Defra farming expert gives update on carbon farming plans
A Defra farming expert has given an update on how his government department is evaluating the potential for carbon trading in agriculture.
Jonathan Baker, a senior civil servant working at Defra on its future farming policy, was drafted in at short notice to appear on a panel at Natural England’s Food and Nature conference in Birmingham on Monday 28 November.
Mr Baker was asked how Defra thinks agri-environment schemes will operate alongside farmers who may wish to sell their carbon credits to private companies.
See also: Trading carbon and natural capital – legal advice for farmers
He said Defra recognised that it needed to lay down some rules about how public funding could work alongside private markets for carbon credits.
Teams were looking at setting out a standard or framework, which could determine whether “stacking” is appropriate or not.
The UK government plans to develop private markets to support investment in natural capital projects and it aims to leverage about £500m of private investment each year by 2027.
Mr Baker said the government aims to increase the level of support from private companies for nature-based approaches to about £1bn/year by 2030.

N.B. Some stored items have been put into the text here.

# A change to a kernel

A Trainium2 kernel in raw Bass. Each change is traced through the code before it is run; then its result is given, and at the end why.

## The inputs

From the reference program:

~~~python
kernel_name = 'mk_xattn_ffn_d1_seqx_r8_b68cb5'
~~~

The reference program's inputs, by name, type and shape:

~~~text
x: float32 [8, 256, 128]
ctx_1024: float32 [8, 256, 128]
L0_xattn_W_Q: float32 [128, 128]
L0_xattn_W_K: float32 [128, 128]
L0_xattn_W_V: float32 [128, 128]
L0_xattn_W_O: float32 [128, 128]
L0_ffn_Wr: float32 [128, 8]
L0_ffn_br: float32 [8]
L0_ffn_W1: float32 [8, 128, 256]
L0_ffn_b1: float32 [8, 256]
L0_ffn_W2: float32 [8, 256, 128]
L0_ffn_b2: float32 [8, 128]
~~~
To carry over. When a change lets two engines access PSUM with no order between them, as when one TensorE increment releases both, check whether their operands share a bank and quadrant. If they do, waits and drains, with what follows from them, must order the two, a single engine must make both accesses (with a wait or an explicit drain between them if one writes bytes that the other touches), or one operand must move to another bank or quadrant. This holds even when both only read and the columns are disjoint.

This would be in addition to the £2.4bn of annual support it provides for agriculture in England.
Defra has confirmed that farmers in England who apply for the Sustainable Farming Incentive (SFI) in 2022 will also be able to enter the same area of land into a private sector agreement such as carbon trading or payments for natural flood management.
The department has also just launched 22 pilot projects in the first phase of the Landscape Recovery Fund, which Mr Baker believes may offer a greater case for private sector investment, such as species recovery and improved water, due to the scale and larger, long-term opportunities.
“We all hope the private sector will step in and make this really significant investment,” said Mr Baker. “We are at a point in time where we are going to find out if that’s the case and what we need to do to help make it better.”
The pilot projects will be followed by a phased rollout from 2024.
Reaction
Natural capital and the potential for private sector investment could provide some “real opportunities” for the farming sector, said Roger Draycott, from the Game and Wildlife Conservation Trust.
He added that answers were needed from government on whether farmers could “stack” private sector investment on top of support for public interventions, and what this would mean for the tenanted farming sector.
But Mike Wilkins, a Young Farmer ambassador for the NFU, said the farming industry needed to focus on achieving net zero first and he was concerned it would sell out to the private sector.
“I don’t want to see us having these benefits and then selling them directly to Shell to offset their digging oil out of the ground, or to BP to offset them pumping fumes through aircraft,” he added.